■ **MATERIAL FOR THIS TASK**:
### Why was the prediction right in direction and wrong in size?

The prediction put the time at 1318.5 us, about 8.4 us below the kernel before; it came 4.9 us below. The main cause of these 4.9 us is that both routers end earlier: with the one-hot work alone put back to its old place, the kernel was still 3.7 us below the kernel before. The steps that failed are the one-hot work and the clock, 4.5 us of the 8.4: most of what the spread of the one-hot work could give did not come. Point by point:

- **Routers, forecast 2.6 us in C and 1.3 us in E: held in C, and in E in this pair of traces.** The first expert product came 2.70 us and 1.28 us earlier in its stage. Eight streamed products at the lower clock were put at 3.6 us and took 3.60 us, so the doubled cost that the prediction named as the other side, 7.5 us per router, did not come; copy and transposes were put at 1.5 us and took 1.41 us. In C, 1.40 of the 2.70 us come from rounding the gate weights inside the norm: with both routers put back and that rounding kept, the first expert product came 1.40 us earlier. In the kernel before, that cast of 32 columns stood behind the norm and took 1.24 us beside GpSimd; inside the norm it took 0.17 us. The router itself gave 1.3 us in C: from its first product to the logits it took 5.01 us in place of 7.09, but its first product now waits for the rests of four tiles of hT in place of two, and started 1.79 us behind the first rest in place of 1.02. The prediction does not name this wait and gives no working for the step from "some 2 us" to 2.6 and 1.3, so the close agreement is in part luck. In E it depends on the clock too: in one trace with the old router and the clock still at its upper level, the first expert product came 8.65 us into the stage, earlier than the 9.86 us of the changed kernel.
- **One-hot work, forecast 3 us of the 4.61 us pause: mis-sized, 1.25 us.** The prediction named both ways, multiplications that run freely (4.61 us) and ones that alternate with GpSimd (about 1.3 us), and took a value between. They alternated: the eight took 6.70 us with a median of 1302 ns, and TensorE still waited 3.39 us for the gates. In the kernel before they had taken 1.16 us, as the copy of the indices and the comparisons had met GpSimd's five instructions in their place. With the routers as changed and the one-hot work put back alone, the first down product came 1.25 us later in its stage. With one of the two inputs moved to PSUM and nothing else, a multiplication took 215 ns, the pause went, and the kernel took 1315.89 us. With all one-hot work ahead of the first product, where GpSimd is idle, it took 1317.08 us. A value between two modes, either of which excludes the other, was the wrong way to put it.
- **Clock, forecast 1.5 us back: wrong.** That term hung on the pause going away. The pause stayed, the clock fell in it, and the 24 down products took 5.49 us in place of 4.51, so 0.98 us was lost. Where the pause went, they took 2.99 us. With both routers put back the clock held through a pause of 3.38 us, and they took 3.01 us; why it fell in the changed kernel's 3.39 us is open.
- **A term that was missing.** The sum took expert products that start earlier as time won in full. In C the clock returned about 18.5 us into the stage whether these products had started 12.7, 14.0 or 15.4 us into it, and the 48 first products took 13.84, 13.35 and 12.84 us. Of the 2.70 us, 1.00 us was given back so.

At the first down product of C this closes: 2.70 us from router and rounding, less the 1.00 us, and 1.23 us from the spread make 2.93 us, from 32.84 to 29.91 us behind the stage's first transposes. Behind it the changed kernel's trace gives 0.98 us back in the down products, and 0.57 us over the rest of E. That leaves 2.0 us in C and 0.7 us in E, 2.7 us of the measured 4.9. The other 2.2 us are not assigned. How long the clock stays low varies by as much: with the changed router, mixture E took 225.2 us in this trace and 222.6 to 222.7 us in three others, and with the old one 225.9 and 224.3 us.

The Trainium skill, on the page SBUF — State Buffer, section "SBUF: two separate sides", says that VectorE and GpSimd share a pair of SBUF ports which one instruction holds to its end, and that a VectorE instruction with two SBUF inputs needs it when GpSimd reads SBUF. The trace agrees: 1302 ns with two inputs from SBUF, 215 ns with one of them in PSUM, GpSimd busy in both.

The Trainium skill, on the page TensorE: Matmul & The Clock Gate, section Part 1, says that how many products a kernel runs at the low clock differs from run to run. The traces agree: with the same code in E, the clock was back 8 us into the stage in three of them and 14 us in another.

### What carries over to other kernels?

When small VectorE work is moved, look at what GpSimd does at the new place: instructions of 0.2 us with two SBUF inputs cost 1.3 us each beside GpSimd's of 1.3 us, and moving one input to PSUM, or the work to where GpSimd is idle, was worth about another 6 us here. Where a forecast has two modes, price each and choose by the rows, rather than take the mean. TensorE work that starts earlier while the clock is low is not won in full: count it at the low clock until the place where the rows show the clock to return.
---
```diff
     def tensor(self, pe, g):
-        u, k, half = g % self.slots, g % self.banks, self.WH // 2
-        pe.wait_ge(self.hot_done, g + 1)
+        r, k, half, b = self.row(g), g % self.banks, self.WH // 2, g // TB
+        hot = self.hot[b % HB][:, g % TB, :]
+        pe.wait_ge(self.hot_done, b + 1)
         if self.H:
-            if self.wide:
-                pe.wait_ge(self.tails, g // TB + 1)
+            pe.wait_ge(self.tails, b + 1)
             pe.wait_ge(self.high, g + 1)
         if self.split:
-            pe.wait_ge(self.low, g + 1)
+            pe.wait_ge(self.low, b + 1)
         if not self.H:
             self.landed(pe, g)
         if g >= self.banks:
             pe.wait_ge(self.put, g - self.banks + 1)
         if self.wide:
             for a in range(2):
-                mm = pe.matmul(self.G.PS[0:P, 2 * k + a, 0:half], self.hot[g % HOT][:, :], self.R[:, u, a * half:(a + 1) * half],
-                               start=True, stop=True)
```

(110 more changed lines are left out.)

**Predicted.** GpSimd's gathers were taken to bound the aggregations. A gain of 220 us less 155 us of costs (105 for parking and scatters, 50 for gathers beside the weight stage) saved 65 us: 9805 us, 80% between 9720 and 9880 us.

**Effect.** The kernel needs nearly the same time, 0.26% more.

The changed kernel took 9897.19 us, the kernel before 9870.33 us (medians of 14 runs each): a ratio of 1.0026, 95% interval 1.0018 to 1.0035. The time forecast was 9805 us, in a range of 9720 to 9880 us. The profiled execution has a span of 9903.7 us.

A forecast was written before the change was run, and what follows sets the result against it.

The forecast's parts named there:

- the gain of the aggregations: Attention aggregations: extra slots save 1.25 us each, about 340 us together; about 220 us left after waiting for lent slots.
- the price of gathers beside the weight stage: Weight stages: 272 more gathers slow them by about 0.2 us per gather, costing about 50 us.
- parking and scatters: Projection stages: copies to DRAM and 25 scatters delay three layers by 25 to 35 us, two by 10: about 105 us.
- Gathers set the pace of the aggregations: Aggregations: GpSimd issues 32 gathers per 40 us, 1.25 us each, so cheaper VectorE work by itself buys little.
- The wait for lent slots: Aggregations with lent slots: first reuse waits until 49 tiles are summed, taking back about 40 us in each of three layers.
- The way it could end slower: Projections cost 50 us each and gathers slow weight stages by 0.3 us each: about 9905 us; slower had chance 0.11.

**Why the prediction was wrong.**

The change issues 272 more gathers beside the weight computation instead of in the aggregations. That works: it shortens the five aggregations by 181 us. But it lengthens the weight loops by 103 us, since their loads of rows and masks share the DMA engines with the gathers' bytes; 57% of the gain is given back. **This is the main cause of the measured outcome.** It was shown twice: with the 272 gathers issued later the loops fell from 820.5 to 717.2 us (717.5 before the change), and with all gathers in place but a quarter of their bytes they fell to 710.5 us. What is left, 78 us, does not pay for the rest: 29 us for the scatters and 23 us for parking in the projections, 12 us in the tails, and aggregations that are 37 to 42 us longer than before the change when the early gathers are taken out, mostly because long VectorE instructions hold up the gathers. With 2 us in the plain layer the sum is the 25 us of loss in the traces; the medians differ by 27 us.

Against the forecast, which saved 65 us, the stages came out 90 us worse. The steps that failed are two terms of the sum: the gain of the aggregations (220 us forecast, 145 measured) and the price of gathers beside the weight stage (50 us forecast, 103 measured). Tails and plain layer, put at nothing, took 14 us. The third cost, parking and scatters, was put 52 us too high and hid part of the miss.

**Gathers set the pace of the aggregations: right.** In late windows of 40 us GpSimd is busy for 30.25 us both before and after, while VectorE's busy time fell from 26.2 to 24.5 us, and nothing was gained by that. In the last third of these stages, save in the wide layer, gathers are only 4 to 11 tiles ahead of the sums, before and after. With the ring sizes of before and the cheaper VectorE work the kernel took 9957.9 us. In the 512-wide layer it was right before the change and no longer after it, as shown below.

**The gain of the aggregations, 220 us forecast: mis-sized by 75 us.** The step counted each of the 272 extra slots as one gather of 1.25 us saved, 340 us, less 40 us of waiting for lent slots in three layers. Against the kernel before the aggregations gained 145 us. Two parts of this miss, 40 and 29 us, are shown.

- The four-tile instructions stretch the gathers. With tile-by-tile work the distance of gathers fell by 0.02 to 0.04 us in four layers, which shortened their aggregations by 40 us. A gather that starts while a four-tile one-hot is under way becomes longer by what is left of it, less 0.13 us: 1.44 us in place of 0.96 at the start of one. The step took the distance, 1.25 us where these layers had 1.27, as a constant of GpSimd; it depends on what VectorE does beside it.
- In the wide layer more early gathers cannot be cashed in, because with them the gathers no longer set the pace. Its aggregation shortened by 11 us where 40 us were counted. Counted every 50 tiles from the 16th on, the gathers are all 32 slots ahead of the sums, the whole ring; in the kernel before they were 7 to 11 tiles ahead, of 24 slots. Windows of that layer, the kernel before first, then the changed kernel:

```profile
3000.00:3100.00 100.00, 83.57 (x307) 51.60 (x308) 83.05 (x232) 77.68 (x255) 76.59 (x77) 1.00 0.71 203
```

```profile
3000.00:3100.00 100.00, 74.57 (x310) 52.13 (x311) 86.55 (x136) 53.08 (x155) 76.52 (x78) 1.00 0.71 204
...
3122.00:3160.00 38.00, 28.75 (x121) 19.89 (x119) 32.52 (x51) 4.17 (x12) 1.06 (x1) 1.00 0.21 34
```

■ **WHAT YOU ARE ASKED TO DO**:
Pick out every line above that contains the word "parts" and copy it.

■ **PROBLEM SOLUTION**:
The forecast's parts named there:
**The gain of the aggregations, 220 us forecast: mis-sized by 75 us.** The step counted each of the 272 extra slots as one gather of 1.25 us saved, 340 us, less 40 us of waiting for lent slots in three layers. Against the kernel before the aggregations gained 145 us. Two parts of this miss, 40 and 29 us, are shown.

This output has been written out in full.